The results of the present study suggest that Cryptosporidium was the causative agent of the diarrhoea and vomiting outbreak that occurred in the Nablus region of Palestine. In tropical countries, Cryptosporidium transmission is usually associated with the rainy season, and water-borne transmission is considered a major route in the epidemiology of cryptosporidiosis in these areas (Bhattacharya et al. 1997; Bern et al. 2000). The water in Al-Qaryoon spring is considered as shallow surface water that could have been contaminated from dirt washed out by rainfall which usually falls for the first time in October, the start of the rainy season. There is no filtration of water in Nablus that would trap the parasite oocysts. The results of this study thus indicate that the source of infection is because of contamination of Al-Qaryoon water with Cryptosporidium oocysts. No other water sources were found contaminated with the parasite. These parasite-free water sources are far from the city by several miles and far away from sources of contamination of slaughterhouses or sewer overflow.

Genotyping of Cryptosporidium has revealed that the parasite responsible for the outbreak of gastroenterities in Nablus city is C. parvum. Abu-Alrub et al. (2008) studied the prevalence of Cryptosporidium spp. in West Bank, Palestine by acid fast staining technology. However, the present study is the first to use the molecular technology in diagnosis of cryptosporidiosis in Palestine. In neighbouring countries, C. parvum has been reported in a number of studies to be the causative agent of cryptosporidiosis (Areeshi et al. 2007, Mahgoub et al. 2004; Tanriverdi et al. 2006). In Israel for example, C. parvum has been reported to be the causative agent of cryptosporidiosis in infants (Robin et al. 2001) or in cattle (Tanriverdi et al. 2006) using either enzyme-linked immunosorbent assay (Robin et al. 2001) or multiple polymorphic genetic markers (Tanriverdi et al. 2006). In other countries, such as Jordan and Saudi Arabia, C. parvum in addition to other species have been reported (Mahgoub et al. 2004; Areeshi et al. 2007; Hijjawi et al. 2010). On the other hand, both C. parvum and C. hominis have been reported from Kuwaiti children with gastrointestinal symptoms using genetic tools (Sulaiman et al. 2005).

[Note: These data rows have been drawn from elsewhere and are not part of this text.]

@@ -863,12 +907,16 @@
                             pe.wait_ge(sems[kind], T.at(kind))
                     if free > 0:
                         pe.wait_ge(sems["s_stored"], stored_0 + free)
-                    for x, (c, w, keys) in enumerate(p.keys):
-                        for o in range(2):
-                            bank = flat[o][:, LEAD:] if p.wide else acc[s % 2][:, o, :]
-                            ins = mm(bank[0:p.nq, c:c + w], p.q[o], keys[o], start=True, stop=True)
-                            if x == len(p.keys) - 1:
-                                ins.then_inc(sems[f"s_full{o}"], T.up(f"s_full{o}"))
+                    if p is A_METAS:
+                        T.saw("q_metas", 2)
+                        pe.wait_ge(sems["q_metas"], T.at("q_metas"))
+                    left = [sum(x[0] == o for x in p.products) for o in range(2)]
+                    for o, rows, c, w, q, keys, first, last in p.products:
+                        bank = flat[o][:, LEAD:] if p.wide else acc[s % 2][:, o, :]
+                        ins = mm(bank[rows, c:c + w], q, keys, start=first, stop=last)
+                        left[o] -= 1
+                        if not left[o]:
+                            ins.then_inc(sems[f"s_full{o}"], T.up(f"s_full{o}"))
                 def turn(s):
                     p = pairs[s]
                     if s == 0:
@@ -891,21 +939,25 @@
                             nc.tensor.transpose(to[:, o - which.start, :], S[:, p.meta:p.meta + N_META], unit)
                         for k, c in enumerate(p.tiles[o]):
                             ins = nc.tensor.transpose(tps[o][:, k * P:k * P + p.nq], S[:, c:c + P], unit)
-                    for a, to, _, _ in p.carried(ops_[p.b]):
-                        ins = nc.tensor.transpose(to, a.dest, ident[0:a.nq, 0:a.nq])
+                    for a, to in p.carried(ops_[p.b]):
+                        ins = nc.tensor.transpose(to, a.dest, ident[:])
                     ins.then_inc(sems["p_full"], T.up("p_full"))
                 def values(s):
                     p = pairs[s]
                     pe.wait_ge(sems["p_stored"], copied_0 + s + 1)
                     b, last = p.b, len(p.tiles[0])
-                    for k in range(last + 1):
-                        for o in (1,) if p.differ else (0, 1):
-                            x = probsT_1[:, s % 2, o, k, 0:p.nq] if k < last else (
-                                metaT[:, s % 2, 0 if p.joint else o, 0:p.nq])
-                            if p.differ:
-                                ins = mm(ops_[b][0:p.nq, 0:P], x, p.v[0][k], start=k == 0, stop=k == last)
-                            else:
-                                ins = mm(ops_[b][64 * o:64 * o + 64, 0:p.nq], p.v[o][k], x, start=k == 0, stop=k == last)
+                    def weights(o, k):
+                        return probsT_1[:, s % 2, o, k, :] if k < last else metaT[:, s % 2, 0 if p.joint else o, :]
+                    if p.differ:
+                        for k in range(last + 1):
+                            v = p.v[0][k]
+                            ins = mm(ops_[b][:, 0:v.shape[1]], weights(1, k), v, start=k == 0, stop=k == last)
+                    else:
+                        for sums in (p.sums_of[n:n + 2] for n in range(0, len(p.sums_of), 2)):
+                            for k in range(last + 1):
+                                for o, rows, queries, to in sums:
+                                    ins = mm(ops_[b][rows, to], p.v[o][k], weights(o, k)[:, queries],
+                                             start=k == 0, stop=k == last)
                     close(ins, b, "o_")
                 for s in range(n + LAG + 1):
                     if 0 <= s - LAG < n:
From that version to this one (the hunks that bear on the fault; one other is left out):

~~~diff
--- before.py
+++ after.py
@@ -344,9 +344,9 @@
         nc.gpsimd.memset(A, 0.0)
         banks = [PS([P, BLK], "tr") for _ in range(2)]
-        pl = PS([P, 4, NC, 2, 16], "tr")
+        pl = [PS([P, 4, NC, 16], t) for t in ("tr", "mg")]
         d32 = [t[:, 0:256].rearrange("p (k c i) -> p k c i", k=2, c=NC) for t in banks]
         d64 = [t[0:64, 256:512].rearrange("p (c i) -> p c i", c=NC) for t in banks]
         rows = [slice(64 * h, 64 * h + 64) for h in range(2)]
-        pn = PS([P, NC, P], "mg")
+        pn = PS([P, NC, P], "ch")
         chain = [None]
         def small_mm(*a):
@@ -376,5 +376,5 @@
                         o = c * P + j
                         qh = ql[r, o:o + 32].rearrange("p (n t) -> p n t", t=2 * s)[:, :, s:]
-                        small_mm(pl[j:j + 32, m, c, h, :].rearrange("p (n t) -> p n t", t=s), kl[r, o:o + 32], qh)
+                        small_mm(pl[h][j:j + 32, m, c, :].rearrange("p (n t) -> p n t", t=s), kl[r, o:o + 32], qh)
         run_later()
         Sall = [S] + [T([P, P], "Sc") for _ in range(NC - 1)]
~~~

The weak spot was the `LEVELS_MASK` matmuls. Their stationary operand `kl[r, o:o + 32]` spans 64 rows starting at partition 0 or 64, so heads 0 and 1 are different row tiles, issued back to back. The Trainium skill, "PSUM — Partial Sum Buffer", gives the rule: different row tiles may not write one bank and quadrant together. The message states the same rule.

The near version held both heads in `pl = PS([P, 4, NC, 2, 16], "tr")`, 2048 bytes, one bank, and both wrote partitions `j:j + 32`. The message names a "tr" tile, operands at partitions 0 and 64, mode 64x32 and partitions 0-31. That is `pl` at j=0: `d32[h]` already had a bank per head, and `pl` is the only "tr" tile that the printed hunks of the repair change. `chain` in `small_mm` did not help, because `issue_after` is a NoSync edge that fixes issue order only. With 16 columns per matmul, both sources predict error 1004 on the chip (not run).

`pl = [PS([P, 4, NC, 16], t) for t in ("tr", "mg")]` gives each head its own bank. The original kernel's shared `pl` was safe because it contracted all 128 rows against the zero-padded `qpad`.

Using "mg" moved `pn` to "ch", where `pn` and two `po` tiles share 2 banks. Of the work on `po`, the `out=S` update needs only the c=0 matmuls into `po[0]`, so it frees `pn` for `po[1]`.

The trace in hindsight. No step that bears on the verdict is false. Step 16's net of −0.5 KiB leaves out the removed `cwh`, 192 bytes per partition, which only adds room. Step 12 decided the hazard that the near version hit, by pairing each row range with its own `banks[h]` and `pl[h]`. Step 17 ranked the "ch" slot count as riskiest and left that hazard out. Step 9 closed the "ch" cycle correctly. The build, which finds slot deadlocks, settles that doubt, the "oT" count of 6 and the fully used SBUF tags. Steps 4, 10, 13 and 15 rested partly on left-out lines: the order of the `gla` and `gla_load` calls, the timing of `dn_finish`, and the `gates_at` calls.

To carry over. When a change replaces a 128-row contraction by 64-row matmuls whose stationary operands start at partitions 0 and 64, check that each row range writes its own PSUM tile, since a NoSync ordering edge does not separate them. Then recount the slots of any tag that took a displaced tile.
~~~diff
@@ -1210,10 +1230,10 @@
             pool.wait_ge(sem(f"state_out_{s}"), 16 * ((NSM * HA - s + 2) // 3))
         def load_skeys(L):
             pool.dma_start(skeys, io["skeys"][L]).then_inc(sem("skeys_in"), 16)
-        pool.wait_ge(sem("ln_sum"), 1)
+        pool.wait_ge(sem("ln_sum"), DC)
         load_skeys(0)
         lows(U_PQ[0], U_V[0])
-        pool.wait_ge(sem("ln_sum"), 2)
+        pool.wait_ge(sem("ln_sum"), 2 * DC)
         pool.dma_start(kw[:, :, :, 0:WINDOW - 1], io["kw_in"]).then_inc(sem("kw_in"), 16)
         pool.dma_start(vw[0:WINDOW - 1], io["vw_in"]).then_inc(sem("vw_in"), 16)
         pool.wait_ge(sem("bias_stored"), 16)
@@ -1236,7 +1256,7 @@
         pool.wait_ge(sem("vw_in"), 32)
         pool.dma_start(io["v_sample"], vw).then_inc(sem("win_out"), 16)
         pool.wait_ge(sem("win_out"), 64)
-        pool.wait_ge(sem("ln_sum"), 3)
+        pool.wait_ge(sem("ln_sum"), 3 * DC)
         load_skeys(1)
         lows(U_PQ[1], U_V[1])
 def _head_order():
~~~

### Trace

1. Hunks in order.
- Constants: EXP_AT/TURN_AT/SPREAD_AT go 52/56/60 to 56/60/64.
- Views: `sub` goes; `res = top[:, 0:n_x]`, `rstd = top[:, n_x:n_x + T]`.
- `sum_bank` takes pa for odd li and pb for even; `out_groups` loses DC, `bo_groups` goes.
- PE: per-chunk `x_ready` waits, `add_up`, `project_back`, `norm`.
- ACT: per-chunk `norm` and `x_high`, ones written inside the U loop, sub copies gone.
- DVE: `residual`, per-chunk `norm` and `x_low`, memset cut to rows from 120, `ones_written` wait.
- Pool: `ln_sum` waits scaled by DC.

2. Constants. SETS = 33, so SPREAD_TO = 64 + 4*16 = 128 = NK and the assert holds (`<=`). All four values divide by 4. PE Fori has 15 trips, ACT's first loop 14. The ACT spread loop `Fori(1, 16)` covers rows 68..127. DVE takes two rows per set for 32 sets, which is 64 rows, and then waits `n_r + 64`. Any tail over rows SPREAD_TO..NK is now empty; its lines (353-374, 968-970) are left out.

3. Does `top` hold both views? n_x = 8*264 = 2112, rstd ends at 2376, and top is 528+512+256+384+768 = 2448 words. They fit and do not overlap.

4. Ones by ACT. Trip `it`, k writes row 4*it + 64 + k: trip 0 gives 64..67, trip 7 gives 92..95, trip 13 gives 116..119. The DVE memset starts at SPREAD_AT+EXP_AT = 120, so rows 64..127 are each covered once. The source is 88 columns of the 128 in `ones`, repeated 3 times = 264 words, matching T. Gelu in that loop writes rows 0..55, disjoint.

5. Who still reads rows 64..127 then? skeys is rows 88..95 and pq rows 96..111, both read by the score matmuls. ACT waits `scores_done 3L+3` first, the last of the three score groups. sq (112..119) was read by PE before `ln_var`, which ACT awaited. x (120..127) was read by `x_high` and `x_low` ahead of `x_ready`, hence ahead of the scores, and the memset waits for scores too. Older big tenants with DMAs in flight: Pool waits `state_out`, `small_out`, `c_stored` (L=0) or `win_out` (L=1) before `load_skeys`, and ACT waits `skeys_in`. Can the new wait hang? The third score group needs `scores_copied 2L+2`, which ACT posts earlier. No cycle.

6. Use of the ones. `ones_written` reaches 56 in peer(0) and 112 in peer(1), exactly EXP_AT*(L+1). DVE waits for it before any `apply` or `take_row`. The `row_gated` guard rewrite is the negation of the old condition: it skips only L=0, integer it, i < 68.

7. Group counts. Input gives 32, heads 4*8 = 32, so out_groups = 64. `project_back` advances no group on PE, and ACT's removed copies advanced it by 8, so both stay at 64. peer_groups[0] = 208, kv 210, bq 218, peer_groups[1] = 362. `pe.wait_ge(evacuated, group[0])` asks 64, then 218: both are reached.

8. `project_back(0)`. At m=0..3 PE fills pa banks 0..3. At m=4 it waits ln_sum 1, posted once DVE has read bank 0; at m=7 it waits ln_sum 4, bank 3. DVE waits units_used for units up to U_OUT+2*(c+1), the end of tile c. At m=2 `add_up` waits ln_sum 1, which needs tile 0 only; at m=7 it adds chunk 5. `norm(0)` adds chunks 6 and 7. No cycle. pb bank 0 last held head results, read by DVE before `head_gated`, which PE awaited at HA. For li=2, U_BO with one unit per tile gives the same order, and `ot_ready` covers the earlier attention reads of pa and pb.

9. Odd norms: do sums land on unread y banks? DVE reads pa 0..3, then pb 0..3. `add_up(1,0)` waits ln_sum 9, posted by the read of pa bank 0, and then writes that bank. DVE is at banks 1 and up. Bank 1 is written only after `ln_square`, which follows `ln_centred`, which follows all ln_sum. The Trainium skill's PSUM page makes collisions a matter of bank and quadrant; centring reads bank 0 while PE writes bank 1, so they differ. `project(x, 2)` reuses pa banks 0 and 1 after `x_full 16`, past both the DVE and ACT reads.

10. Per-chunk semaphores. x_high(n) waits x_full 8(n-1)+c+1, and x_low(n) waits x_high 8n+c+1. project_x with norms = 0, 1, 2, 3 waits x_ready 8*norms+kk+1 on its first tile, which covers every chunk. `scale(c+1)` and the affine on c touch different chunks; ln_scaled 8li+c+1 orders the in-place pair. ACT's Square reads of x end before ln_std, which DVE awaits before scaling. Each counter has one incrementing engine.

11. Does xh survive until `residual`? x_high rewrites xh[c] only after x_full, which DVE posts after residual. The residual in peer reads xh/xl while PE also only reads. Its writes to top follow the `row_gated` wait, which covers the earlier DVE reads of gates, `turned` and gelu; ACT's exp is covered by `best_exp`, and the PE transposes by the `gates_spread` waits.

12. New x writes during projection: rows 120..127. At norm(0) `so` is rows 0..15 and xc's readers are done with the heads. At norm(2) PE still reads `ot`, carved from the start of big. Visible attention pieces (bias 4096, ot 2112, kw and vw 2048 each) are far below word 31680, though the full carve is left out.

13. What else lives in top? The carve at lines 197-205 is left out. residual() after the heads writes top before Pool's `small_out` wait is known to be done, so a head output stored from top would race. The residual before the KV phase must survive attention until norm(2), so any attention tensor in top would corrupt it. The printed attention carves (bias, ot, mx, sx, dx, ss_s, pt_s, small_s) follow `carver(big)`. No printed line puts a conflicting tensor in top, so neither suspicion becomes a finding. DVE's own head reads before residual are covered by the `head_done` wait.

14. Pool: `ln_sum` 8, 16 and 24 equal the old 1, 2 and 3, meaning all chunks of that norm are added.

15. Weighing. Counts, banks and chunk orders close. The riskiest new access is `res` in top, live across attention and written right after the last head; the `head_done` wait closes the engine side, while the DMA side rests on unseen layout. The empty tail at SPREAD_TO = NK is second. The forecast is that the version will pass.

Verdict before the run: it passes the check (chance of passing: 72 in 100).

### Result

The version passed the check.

Our study shows the importance of routine surveillance of water reservoirs in the country. Further studies using more differentiating targets such as GP60 are recommended.

Acknowledgements

I am grateful to Mrs Alaa Bashir and Mr Methqal Ahmad for their assistance in the microscopic analysis. My thanks are to professor Murray Selkirk (Imperial College London, UK) for revising the manuscript. My thanks go also to Dr Nawal Hijjawi (The Hashmite University, Jordan) for valuable discussion regarding the molecular analysis throughout this study. Funding of this research is obtained from An-Najah National University.